Köy sosyal hayat alanındaki faaliyetler yönünden düşünülünce gizli işsizlik durumu fazlasıyla görülebilir. Fakat iktisadi emniyetsizlik köylü için şehirli kadar ciddi tehlike arz etmez. “Hemen her köylünün kendi malı olan oturacağı bir evi vardır.” Köyde kiracılık müessesi çok az görülen olaylardandır. “Köylü-çiftçi mesleği babadan oğula devredilen bir niteliktir.” Köy sosyal yapısı dışına çıkmak, köyü terk etmek gayesiyle yatay hareketlilik son yıllarda oldukça fazladır. Dolaysıyla köylü-köy kökenli insanlar toplumun her kademesinde karşınıza çıkabilir. Bir bakmışsınız, polis, genel müdür, hâkim, doktor, devlet memuru, politikacı, tüccar, esnaf aklınıza gelebilecek her meslek dalından olabilirler.

Ayrıca köyde yaşayan nice çiftçiler tanıyorum, hatta öyle çiftçiler var ki, yabancı dil biliyor, tarımı uluslararası boyutta takip ediyor, okuyor, yazıyor değme Türk aydınlarına şapka çıkarttırır cinsinden... Ama ekmek parasını çiftçilikle kazanıyor!

“Köylü şehirliye göre daha pratik insandır.” Son yıllarda özellikle şehirli olmayı ve şehirde yaşamayı çok cazip gösterseler de aslında köylü şehirliye acıyor, üzülüyor… Şehirli başkalarının emrinde çalışıyor, ay sonunu zor getiriyor; memur için de bir ömür boyu çalışıyor sahip olacağı ya bir ev ya da bir araba o da alabilirse diye... “Köylü açık sözlüdür; tabiata ve dolaysıyla hakikate yakındır.”

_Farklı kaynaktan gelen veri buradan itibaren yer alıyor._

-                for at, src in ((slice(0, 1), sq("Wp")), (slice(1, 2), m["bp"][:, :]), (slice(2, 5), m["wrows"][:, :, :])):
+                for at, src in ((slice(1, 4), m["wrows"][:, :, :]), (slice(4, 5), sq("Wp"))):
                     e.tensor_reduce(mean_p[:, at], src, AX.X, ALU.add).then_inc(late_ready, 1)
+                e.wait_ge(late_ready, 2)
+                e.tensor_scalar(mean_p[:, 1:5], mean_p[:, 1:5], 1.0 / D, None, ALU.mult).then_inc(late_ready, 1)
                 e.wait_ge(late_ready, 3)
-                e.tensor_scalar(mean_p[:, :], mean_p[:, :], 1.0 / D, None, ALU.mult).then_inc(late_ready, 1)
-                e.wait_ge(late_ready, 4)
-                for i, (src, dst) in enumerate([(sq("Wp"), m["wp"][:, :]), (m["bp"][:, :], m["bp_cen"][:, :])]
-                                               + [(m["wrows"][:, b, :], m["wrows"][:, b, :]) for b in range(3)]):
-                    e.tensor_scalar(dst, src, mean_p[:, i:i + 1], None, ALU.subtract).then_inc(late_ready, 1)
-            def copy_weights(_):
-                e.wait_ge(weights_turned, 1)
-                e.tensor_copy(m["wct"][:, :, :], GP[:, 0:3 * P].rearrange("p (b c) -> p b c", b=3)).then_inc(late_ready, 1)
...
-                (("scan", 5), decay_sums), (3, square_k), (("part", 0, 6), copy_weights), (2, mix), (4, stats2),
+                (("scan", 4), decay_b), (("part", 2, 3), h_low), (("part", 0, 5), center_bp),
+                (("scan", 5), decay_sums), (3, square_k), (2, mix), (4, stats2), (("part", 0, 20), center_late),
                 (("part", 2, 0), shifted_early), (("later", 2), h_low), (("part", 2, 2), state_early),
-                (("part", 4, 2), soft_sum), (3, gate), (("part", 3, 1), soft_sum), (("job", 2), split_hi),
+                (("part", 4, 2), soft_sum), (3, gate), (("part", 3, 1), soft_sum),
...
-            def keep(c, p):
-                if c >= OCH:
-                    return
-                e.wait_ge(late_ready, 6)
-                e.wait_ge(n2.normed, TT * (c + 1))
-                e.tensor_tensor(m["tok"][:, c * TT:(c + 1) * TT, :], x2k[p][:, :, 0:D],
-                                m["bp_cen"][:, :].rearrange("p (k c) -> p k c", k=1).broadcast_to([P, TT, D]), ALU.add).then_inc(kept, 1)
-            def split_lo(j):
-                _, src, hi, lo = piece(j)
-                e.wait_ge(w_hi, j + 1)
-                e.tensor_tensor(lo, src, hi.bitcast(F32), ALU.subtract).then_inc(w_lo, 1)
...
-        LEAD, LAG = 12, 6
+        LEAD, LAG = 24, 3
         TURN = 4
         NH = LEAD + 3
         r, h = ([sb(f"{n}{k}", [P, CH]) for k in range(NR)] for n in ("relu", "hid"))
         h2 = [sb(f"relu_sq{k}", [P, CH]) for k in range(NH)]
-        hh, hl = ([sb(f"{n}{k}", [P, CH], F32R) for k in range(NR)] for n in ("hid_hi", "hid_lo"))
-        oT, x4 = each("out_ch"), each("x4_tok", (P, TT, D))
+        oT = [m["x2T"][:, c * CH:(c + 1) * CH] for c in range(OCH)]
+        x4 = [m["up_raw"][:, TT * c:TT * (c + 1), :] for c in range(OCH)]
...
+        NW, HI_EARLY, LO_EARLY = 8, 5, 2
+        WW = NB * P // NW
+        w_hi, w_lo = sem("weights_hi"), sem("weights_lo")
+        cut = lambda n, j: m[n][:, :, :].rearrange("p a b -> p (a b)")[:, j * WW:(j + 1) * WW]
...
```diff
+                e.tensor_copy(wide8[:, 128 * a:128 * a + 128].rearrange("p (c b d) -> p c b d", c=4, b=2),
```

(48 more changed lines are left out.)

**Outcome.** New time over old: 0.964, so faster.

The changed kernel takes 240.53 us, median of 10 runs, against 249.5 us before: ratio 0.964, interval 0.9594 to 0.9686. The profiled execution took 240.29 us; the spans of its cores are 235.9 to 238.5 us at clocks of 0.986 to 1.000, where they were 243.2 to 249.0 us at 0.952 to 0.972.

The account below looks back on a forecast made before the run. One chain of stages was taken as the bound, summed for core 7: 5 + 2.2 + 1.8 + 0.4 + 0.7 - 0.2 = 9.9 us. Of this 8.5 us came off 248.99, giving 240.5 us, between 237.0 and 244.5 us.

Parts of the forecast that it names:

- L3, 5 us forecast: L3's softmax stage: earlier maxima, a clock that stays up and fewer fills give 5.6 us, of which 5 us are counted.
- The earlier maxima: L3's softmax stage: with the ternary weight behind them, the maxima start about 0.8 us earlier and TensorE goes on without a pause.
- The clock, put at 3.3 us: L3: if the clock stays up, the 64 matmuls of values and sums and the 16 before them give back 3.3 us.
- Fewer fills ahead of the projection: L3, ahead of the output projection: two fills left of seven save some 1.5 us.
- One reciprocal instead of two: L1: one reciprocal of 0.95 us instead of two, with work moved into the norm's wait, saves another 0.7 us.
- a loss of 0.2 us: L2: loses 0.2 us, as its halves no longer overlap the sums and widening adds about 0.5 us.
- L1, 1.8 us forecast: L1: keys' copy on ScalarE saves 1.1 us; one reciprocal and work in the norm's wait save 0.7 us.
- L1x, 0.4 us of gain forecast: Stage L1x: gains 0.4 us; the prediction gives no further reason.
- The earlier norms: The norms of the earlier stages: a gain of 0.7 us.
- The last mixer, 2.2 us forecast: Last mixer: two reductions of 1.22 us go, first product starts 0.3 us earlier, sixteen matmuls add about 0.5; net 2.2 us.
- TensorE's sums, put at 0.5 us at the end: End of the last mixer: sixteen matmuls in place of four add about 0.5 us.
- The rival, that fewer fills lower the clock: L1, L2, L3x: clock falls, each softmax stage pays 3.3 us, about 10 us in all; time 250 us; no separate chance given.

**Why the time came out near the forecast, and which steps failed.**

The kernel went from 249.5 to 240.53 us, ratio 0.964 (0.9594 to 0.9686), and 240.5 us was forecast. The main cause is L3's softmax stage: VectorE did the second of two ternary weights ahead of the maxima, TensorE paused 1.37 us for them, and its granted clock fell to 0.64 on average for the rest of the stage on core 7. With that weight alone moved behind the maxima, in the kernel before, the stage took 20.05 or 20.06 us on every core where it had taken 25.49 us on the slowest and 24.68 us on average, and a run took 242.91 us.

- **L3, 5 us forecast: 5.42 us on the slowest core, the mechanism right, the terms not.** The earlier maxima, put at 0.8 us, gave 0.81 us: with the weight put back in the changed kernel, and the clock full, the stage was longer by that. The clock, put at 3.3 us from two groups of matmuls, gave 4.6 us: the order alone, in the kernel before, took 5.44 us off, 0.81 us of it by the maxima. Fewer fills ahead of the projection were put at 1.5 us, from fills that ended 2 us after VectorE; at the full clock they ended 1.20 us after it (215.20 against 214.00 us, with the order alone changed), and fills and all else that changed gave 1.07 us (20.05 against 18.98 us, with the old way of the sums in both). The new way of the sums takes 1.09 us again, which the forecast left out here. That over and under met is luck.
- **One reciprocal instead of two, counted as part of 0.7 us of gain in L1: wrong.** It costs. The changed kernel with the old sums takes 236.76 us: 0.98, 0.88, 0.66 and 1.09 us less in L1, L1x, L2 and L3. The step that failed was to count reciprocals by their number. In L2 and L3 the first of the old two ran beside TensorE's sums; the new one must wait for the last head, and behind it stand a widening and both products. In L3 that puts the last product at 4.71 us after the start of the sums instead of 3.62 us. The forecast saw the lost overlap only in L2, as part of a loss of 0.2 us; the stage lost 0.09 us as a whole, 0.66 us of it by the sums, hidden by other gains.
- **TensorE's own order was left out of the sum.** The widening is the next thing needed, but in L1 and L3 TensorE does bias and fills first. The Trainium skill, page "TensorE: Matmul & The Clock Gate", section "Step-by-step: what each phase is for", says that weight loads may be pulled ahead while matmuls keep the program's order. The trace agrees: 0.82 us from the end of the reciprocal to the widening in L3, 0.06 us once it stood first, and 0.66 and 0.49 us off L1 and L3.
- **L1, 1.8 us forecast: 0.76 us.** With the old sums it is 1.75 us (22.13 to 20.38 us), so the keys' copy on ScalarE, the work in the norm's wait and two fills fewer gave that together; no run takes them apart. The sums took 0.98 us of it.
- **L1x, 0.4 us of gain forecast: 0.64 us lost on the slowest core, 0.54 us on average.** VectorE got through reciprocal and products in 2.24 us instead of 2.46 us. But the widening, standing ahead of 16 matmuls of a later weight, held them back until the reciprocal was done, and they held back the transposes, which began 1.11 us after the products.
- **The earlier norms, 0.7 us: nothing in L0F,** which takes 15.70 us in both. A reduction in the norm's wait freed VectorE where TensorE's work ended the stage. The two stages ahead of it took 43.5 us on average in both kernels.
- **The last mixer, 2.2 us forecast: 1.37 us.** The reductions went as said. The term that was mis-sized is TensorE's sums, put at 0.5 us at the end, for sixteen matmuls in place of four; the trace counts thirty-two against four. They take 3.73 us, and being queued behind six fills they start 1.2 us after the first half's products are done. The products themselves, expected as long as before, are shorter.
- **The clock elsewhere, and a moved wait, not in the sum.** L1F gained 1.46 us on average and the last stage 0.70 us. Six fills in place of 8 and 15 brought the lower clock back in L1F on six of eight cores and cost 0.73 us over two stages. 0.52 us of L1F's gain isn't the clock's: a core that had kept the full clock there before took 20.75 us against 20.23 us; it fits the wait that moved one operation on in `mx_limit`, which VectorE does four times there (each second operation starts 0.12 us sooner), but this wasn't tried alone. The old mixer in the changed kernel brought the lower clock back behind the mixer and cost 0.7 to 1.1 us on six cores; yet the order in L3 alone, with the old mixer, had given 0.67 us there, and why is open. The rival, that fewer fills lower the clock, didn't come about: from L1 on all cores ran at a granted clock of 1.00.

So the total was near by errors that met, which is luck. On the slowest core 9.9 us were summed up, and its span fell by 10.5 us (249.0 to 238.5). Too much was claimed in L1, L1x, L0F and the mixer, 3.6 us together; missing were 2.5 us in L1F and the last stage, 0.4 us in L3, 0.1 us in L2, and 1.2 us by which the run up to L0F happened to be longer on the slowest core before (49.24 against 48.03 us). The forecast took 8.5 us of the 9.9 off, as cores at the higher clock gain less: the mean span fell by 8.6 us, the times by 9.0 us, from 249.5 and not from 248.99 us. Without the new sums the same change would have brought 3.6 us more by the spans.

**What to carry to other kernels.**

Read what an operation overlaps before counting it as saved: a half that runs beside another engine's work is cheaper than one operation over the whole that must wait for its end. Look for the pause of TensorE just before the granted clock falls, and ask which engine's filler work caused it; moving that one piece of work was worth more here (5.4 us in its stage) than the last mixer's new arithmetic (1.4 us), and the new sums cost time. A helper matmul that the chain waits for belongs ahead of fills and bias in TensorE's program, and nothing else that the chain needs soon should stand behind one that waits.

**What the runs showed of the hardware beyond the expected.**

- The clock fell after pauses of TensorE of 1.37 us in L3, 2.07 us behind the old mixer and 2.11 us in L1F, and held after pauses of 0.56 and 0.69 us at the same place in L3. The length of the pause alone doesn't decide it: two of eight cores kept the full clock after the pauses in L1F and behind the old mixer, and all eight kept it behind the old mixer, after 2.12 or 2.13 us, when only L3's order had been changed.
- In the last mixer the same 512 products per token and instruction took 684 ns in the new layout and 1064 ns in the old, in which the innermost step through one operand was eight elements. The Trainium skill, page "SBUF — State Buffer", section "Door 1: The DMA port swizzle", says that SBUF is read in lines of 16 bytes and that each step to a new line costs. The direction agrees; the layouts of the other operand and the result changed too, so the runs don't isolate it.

Son söz: Toplumumuzun her ferdi köken itibarı ile köylüdür; sonuçta hepimizin köylü bir geçmişi illaki vardır. Tek fark, kimimizin köy kökeni 300 sene öncesine, kimimizim ki 100 sene öncesine dayanır. Benim gibilerin ise köylülüğü hiç bitmez. Çocukları olur köylüdür, okuryazar olur gene köylüdür, üniversite bitirir gene köylüdür. Köylülükleri asla bitmez!